Shortly after this another expedition relieved the monotony of camp life. General Hancock, commanding the Second Division of our corps, had been sent to make a reconnoissance in force towards Halltown, six to eight miles up the Shenandoah Valley. He had gone in the morning, and shortly after noon we had heard cannonading in that direction, showing that he had found "business." It was Hancock's reputation to make "business," if the "Johnnies" could be induced to tarry long enough for him to reach them. However, the firing shortly ceased, and the night set in with a terrific rain-storm. I remember, as I rolled myself in my blanket prepared for a good sleep in defiance of the rain, sympathizing with those poor fellows out on that reconnoissance in all this storm. My sympathy was premature. Just then I heard an ominous scratch on my tent, and the hand of an orderly was thrust through the flaps with an order. In much trepidation I struck a light. Sure I was of trouble, or an order would not have been sent out at such a time. My fears were realized. It directed our regiment to report at brigade head-quarters in heavy marching order with all possible despatch. Here was a "state of things." Was it ever so dark, and did it ever rain harder? Not in my recollection. But that order left no time for cogitations. Into boots, clothing, and gum blanket, out to the colonel's tent with the order, then with his orders to all the companies, the sounding of the long roll, the forming line, and away to brigade head-quarters in that inky blackness and drenching rain was the work of less than fifteen minutes. General Kimball complimented us as being the first regiment to report, and we were honored with the head of the column which was to support Hancock at Halltown. French's division had been ordered out as supports, and Kimball's brigade had the advance.

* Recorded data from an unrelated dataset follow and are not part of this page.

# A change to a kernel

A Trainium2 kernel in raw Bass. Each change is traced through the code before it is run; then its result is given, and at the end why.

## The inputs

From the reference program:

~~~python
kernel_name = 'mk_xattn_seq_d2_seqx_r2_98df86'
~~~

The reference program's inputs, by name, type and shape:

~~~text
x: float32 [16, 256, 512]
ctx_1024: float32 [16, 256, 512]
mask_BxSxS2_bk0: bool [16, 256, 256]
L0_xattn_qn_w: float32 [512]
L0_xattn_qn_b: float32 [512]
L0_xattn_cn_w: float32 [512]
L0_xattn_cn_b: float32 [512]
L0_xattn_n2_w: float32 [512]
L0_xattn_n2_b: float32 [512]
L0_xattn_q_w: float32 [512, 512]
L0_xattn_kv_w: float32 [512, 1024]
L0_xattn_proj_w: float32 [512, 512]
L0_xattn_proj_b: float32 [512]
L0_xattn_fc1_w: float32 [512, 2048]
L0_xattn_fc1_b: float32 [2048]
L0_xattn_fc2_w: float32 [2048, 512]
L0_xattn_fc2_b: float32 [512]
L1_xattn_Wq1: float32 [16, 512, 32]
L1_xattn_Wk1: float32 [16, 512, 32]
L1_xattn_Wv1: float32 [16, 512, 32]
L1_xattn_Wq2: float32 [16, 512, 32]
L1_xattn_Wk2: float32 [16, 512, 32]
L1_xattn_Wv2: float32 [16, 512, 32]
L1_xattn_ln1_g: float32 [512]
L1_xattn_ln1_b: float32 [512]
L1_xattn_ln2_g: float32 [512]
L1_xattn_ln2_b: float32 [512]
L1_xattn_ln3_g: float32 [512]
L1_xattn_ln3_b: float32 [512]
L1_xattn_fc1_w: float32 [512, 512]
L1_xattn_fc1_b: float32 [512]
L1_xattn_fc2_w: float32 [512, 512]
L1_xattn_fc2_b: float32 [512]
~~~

We marched rapidly up the valley of the Shenandoah, now as black as Erebus. But soon the rain ceased, the clouds broke away, and the stars appeared, completely transforming the scene, and except for the mud and our wet and uncomfortable condition it would have been an enjoyable march. After going about six miles we were directed into a woods to rest until morning. Inside the woods it was inky dark again, and we made headway with much difficulty. Men and horses stumbled and floundered over fallen logs and through brush at imminent peril of limbs, until a halt was made, and after details for picket had been sent out we were allowed to rest until daylight.

It was now about three o'clock. But to rest, soaking wet, almost covered with mud, in a woods that had been so drenched with rain that everything was like a soaked sponge, that was the problem. No fires were allowed, for no one knew how near the enemy might be. However, the men were tired enough to sleep, most of them, even under those conditions. I well remember the weary walking and stamping to keep warm until the sunshine came to our relief. But daylight revealed a condition of things relative to our position that, had the enemy known, we might again have been made an easy prey. Our details for water, after going out some distance, as they supposed in our rear, suddenly found themselves uncomfortably near the enemy's outposts, and hurried back to camp with the information. It was found that in the darkness our picket line had actually gotten turned around, so that our rear had been carefully guarded, whilst our front was left wholly exposed. The denseness of the woods and the darkness of the night had been our salvation. We shortly learned that Hancock had accomplished his purpose and was moving back to Harper's Ferry. We followed leisurely, reaching the camp about noon, thoroughly tired and bedraggled from the rain and mud.